I dont use a microwave and cook most things at home with the George Foreman Grill - its excellent !

Enjoy the article below

Dean Piazza
www.getfit.com.au
Your Online Personal Trainer


AS AUSTRALIANS have been eating themselves towards full-fat, inglorious deaths in the past decade or two, an essential skill has been fading away, now a skeletal shadow in the corner.

We have forgotten how to cook.

The revelation is shocking and sad in equal parts: the more we gorge ourselves, the less we are in love with the wonder that is food. This can be the only explanation for the loss of such an essential skill.

Isn't preparing food - the modern-day equivalent of hunting, gathering and providing nutrition to self and family - essential to a healthy life, like washing and cleaning?
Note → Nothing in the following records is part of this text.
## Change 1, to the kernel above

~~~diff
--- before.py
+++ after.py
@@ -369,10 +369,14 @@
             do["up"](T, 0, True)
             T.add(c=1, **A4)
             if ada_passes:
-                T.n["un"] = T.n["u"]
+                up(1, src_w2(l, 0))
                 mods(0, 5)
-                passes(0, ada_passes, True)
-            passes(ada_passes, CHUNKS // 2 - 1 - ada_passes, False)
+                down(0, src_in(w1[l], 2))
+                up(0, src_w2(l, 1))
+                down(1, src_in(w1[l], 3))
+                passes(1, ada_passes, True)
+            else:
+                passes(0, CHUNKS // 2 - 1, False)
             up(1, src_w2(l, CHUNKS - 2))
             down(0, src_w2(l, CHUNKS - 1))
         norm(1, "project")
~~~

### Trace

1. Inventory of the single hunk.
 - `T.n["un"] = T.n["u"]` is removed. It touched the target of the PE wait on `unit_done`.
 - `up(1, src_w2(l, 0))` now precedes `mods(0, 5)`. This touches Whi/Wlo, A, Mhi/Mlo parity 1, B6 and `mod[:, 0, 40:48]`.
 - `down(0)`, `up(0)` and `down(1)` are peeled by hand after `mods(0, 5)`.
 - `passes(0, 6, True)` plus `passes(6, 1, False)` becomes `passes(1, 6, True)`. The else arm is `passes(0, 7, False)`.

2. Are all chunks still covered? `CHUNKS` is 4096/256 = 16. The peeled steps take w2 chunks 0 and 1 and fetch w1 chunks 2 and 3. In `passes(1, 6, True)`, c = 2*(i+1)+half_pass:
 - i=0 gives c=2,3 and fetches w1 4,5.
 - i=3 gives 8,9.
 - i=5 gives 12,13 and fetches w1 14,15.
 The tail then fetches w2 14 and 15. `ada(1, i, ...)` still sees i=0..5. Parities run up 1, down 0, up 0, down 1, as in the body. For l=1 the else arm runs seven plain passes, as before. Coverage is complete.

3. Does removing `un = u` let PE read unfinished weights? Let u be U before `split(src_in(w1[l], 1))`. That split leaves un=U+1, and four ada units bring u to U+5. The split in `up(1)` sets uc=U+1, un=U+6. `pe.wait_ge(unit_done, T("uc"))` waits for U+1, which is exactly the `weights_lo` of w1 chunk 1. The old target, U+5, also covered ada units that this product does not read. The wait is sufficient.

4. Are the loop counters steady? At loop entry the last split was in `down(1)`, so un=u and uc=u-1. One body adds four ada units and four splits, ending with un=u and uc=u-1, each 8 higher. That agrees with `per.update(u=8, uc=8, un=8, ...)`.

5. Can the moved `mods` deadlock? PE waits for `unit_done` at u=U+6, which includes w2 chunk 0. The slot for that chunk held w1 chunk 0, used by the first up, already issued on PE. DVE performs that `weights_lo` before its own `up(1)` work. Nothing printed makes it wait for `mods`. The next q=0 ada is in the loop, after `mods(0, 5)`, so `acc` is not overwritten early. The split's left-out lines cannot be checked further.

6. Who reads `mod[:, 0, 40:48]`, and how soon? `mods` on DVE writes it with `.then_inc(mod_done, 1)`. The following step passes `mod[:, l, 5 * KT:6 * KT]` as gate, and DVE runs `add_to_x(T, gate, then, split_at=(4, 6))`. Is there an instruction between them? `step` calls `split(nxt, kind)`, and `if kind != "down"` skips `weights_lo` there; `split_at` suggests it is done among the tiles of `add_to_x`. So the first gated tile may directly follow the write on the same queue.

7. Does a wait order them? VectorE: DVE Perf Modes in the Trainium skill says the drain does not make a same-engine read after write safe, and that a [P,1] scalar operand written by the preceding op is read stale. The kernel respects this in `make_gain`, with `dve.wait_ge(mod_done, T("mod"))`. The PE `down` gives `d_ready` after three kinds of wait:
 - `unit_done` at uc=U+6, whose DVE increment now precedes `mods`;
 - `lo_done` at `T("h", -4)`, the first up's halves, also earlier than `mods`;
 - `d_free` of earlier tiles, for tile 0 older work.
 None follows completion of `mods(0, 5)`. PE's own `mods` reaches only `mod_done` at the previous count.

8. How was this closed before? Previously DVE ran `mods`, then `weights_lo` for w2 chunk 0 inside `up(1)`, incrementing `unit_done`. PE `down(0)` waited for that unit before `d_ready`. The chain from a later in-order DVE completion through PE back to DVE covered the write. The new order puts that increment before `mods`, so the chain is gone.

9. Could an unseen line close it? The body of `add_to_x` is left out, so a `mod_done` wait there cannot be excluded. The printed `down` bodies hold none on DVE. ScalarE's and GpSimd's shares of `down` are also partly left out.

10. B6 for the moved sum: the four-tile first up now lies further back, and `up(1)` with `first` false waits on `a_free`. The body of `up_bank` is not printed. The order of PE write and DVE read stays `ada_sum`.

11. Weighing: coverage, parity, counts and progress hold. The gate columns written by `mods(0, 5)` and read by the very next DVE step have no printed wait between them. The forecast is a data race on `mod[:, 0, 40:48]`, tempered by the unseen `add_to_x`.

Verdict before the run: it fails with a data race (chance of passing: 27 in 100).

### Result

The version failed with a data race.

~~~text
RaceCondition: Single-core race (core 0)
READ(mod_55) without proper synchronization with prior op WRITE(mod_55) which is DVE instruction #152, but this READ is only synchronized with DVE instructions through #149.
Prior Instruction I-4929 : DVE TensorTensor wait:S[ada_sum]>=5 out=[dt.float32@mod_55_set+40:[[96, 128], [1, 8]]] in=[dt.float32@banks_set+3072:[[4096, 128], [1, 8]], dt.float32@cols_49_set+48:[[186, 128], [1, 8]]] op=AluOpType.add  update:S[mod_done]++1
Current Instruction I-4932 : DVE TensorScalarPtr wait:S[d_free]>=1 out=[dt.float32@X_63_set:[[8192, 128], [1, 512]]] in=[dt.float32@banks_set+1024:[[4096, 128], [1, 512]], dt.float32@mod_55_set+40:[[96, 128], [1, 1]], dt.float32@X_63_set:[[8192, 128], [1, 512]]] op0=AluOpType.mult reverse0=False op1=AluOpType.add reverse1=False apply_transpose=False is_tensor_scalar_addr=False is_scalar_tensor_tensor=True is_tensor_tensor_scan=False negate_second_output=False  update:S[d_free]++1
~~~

The disclosure of this developmental regression came from media personality and television chef Jamie Oliver at the launch this week of his latest venture, a TV series in Britain and a cookbook for the world.

His project is aimed at educating a society ignorant about the basics of how to prepare nutritious and easy meals from real foodstuffs.

In the first episode aired in Britain this week, Oliver spoke to a woman who did not know that water bubbled when it boiled and another who had never cooked a meal for her children, despite them being aged two and five.

Oliver believes Britain is facing a new form of poverty caused by a generation that lacks the basic life skills to feed their families.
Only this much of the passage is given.